Having teenage roommates…
No, we weren’t charging rent to the teenagers who stayed up too late playing video games and then years later passed out on my couch, drunk. But these are the people we live with! Our teenager’s friends!
Okay I know we get to choose who comes over, who stays over, what they do, what they watch on tv, etc. because we are the parents and this is our house. However, my kids’ dad figured he’d rather them be at his house doing the bad stuff they’d inevitably leave to go do than ban activities, people, sleepovers, loud music, or guys on the couch, within reason.

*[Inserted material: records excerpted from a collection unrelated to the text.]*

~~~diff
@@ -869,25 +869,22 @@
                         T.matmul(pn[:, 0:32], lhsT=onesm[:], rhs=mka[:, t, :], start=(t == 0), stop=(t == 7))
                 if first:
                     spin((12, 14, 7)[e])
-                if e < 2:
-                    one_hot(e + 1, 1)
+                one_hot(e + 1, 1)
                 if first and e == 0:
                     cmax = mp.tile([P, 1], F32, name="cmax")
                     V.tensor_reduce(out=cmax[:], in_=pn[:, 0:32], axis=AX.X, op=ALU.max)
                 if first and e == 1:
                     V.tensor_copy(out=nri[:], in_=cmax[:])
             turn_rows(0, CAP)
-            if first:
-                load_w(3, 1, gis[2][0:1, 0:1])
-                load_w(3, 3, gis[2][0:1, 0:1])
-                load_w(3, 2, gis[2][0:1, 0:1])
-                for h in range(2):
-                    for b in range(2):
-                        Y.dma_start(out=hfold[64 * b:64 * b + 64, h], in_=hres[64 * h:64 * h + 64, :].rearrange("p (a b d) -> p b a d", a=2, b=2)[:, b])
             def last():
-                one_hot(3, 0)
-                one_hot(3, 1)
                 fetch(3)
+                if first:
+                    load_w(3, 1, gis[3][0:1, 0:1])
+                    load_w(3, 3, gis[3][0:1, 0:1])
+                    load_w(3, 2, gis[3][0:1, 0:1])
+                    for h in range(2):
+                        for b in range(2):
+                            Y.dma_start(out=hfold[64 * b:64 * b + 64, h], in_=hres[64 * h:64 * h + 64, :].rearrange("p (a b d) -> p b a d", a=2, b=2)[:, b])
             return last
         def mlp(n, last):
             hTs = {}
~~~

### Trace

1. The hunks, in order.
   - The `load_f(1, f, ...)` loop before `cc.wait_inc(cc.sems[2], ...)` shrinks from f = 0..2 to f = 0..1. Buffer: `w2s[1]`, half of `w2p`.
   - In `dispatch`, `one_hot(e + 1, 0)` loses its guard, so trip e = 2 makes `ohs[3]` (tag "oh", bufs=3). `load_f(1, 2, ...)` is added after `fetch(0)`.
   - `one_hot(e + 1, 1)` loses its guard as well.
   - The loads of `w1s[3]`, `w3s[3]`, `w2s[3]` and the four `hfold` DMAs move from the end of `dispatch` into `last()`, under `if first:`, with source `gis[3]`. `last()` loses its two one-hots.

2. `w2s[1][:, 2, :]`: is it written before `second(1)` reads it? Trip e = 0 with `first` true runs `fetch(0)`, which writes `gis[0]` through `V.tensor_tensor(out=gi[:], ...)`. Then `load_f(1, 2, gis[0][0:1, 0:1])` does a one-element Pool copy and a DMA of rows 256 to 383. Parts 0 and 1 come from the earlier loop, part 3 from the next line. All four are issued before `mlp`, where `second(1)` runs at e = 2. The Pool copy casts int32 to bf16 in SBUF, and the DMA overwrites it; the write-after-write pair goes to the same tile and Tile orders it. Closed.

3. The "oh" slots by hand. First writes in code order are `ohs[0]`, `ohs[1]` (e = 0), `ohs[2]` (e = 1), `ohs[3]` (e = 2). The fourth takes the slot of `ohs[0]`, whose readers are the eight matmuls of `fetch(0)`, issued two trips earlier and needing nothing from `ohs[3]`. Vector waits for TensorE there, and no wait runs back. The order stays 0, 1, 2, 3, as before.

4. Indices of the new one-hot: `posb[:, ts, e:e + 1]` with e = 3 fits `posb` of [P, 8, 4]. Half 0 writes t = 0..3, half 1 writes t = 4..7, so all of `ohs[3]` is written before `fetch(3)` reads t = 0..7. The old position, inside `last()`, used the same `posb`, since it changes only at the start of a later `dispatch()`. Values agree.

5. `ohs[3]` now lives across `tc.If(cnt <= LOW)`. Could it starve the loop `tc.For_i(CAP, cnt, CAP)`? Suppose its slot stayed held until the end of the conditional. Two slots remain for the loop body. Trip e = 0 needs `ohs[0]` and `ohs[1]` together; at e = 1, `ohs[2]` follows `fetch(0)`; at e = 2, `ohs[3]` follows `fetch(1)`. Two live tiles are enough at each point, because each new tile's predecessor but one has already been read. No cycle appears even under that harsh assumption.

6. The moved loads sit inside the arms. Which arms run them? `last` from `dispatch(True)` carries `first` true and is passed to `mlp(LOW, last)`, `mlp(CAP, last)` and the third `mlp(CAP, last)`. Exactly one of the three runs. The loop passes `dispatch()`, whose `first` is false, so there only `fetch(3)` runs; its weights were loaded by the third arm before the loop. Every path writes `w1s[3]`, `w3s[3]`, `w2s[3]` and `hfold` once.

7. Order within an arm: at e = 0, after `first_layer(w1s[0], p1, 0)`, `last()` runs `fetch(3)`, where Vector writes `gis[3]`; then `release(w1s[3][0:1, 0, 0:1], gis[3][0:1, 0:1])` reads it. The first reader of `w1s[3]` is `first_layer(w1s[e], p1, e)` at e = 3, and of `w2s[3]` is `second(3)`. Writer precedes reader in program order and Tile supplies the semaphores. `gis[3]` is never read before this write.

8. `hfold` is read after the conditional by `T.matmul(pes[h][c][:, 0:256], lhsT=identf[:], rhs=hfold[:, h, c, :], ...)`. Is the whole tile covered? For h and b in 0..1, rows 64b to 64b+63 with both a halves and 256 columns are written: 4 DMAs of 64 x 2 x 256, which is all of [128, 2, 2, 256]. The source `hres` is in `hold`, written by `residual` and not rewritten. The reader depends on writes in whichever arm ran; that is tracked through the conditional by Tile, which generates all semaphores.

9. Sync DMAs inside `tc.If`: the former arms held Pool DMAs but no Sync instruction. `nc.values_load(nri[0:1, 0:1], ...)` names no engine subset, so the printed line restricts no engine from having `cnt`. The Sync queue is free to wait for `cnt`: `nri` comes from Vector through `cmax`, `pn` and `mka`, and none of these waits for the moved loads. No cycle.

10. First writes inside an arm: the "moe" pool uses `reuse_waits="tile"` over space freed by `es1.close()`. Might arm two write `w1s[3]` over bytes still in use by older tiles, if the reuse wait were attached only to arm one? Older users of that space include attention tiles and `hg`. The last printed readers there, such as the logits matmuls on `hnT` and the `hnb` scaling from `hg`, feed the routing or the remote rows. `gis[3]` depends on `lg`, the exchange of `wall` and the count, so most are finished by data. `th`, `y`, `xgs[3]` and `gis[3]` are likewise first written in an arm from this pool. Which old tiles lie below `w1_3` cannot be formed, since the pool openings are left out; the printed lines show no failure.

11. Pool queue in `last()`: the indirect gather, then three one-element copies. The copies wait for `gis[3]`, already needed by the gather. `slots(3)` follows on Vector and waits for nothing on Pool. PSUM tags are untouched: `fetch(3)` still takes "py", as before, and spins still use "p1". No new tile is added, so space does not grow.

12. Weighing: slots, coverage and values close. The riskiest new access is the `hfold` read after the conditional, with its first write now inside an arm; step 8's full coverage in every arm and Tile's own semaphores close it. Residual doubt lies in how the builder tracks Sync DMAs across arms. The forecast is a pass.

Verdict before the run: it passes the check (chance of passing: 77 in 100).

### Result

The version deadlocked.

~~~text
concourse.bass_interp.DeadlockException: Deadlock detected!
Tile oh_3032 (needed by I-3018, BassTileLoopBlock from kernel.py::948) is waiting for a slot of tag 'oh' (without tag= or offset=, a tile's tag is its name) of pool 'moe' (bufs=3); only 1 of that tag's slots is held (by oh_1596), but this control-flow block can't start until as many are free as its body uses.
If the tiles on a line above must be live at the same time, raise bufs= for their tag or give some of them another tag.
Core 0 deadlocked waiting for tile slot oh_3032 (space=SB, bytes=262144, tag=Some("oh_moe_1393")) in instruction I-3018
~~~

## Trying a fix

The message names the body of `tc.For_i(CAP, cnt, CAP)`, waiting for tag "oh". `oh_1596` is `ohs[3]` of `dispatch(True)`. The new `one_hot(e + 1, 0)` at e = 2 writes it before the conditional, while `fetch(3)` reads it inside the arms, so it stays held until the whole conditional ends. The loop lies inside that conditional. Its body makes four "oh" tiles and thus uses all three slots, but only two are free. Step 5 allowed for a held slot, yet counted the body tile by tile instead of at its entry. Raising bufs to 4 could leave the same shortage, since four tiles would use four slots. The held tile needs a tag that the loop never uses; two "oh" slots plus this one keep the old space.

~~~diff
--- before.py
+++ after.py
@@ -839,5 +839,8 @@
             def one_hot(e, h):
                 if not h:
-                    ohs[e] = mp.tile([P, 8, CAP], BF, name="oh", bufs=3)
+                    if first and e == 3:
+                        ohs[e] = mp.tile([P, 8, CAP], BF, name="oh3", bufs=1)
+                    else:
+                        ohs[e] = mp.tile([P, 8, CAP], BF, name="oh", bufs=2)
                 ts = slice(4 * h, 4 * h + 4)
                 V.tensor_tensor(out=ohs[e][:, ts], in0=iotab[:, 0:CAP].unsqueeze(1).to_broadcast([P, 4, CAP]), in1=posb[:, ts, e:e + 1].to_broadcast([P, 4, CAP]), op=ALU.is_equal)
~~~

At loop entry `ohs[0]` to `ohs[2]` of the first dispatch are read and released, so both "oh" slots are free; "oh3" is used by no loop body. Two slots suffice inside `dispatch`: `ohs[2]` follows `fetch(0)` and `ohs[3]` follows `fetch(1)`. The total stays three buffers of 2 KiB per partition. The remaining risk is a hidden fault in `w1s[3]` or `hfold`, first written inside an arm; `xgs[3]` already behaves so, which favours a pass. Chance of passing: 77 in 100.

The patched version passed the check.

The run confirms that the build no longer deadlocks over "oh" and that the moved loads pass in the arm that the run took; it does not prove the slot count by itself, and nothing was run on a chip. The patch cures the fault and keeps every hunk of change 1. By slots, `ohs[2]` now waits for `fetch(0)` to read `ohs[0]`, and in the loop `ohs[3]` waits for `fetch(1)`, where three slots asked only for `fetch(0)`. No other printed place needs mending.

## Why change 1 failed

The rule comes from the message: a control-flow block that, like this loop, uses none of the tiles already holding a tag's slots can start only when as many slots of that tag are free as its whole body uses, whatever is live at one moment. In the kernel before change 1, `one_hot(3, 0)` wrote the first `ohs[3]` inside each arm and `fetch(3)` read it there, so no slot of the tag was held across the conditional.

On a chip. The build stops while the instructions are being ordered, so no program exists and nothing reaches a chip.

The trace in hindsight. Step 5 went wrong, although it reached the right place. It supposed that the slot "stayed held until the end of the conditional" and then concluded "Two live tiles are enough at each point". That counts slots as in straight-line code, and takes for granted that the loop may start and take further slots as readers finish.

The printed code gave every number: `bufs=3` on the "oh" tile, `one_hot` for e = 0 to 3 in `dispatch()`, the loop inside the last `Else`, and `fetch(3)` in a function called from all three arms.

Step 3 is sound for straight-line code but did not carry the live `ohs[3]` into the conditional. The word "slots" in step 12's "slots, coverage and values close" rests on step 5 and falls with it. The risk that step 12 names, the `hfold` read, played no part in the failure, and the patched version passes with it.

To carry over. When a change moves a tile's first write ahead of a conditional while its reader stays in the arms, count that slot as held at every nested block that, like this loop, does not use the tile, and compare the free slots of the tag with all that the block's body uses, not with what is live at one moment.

Whoever’s kid he is– I guess he’s better off here than on the street. That’s been my motto, and my mindset when dealing with kids and other folks who are different or overstayed their welcome. Someone’s son is here, and I’m someone’s mom to him. It’s when they don’t respect me like a mom that my attitude and reactions tend to change.
Being the mom…
So there wasn’t just one, there were several, guys on the couch I dealt with. There was the snorer, the one who rolled his own cigarettes, the one who bought scratch-offs all the time, the one who talked a lot, the one who gave so many compliments, and the moocher.
I’m not the best hostess, for the people I invite over to dinner I’m sure it’s acceptable, but it might be shameful how I neglect the guy on the couch I didn’t invite over, and this time neither did my step-daughter. Sometimes the guy on the couch needs to be a little less comfortable.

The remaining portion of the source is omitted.